* [WORK ORDER]
Would you filter the listing below so that only lines with the word "pace" remain?

* [SOURCE MATERIAL]

╭──

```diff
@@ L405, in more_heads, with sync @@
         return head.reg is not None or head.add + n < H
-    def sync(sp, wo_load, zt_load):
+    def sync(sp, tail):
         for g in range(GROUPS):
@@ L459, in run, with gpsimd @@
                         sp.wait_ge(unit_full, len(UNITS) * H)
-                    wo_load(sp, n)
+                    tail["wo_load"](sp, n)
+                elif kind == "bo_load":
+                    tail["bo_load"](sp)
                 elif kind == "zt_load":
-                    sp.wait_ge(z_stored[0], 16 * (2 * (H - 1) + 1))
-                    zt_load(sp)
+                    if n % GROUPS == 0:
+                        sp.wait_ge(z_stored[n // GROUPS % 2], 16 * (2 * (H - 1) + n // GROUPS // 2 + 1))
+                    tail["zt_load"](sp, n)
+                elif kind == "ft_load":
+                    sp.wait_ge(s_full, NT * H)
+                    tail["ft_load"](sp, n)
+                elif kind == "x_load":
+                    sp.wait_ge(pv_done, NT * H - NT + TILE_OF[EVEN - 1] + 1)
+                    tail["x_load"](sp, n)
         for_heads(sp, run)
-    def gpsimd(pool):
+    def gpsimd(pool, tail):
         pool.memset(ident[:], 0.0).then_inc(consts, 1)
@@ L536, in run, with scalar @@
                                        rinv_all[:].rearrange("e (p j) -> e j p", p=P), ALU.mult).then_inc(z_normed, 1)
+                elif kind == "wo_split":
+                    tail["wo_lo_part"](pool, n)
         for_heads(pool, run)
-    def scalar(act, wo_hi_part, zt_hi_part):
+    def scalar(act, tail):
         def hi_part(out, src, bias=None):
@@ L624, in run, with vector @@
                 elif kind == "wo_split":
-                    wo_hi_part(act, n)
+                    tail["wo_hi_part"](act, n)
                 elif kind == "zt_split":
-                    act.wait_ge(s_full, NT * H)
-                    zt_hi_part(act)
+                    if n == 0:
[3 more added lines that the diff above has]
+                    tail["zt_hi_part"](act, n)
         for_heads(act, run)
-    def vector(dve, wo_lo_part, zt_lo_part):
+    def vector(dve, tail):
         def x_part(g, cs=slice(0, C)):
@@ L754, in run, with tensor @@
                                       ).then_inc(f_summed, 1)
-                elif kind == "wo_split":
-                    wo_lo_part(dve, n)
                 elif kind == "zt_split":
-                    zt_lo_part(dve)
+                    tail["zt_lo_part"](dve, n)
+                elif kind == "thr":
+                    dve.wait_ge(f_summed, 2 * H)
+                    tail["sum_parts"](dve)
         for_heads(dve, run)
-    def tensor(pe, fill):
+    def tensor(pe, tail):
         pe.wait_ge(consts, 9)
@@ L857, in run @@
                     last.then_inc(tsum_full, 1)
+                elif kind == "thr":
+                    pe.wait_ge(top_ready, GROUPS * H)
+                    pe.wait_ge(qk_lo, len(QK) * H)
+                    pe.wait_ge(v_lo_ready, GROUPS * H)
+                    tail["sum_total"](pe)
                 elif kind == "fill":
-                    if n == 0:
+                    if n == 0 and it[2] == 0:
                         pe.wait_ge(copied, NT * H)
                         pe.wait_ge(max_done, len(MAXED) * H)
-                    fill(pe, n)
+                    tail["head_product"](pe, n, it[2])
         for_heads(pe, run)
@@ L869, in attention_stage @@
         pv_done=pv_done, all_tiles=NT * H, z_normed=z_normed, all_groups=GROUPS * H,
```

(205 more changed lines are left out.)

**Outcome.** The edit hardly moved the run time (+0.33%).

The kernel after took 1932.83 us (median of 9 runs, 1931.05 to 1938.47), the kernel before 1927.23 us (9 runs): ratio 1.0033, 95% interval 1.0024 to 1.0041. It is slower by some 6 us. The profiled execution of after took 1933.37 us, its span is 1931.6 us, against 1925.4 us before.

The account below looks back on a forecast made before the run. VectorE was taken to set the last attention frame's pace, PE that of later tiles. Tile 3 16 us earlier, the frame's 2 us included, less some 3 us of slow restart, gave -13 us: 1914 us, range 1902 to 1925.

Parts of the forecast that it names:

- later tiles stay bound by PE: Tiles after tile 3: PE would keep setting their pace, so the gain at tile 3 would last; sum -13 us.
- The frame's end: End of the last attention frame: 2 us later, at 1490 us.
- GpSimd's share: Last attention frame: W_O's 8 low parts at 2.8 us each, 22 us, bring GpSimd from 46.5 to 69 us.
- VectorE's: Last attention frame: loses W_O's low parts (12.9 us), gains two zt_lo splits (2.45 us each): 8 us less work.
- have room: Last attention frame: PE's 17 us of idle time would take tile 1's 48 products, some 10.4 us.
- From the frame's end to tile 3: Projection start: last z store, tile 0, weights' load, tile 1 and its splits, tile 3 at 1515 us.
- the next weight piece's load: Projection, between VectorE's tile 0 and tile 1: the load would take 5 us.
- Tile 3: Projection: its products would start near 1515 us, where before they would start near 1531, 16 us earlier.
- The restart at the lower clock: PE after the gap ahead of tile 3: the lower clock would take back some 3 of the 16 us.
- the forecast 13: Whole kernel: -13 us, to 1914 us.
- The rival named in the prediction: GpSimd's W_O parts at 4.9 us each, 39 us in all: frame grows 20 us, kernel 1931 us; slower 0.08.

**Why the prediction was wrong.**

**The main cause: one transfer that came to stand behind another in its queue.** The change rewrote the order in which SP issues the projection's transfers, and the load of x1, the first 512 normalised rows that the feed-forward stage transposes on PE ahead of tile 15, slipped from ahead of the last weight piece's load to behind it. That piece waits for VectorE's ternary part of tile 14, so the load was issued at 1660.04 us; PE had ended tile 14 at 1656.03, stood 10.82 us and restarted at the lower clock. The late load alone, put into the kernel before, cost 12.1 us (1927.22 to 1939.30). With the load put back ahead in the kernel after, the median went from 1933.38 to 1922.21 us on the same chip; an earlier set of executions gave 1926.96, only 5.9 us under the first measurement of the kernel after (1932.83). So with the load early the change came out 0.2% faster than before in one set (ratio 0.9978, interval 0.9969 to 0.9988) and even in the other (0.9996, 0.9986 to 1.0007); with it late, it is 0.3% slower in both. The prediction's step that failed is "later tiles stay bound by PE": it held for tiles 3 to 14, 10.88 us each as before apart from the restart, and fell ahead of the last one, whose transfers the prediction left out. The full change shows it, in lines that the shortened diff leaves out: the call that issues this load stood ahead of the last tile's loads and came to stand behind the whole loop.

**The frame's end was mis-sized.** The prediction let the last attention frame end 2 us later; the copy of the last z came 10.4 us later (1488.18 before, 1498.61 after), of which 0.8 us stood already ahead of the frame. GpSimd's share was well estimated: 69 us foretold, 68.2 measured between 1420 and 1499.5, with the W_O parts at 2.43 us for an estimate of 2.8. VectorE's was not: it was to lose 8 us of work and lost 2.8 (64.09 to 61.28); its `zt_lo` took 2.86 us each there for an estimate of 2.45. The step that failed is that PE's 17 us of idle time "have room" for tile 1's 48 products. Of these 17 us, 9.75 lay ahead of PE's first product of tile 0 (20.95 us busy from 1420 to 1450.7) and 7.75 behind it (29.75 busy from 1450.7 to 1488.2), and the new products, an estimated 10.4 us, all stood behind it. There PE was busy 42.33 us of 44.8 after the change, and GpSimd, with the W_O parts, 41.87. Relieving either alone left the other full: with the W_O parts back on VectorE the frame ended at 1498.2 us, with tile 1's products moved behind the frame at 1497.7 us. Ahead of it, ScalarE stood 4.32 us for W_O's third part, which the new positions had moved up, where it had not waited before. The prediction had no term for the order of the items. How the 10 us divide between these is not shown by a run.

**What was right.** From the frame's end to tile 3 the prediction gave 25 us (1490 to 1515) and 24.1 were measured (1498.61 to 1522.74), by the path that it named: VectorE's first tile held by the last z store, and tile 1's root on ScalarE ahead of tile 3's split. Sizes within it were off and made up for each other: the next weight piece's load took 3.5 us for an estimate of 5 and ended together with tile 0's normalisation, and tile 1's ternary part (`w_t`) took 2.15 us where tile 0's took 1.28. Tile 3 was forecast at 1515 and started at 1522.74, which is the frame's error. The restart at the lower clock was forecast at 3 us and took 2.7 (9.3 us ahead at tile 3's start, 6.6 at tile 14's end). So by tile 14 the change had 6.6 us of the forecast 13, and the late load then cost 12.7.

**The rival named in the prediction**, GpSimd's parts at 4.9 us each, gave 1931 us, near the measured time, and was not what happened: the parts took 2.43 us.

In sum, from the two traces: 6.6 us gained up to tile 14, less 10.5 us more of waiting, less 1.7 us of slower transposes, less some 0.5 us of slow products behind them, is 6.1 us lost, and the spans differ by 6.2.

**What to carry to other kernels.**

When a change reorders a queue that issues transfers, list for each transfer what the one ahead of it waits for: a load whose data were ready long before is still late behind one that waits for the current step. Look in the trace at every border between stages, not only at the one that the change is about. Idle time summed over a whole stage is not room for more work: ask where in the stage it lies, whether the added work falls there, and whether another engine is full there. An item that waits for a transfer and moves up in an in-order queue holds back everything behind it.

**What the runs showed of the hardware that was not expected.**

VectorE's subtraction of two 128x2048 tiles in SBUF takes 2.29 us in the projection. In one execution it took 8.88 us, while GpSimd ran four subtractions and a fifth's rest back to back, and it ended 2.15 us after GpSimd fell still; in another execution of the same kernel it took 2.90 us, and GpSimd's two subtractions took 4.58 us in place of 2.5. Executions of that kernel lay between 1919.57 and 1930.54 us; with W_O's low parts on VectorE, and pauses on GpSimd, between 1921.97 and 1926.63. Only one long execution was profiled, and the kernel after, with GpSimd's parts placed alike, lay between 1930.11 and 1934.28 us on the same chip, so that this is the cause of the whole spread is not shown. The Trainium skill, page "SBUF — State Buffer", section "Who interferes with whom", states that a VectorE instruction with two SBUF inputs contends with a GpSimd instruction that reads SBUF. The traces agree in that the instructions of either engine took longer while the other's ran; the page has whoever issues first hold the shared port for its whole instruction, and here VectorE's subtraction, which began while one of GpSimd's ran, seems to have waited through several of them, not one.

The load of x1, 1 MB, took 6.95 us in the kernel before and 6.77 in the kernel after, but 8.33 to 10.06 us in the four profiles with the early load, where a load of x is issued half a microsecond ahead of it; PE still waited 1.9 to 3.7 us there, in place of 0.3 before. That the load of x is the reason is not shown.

╰──

* [RESPONSE TO THIS TASK]
The account below looks back on a forecast made before the run. VectorE was taken to set the last attention frame's pace, PE that of later tiles. Tile 3 16 us earlier, the frame's 2 us included, less some 3 us of slow restart, gave -13 us: 1914 us, range 1902 to 1925.
- later tiles stay bound by PE: Tiles after tile 3: PE would keep setting their pace, so the gain at tile 3 would last; sum -13 us.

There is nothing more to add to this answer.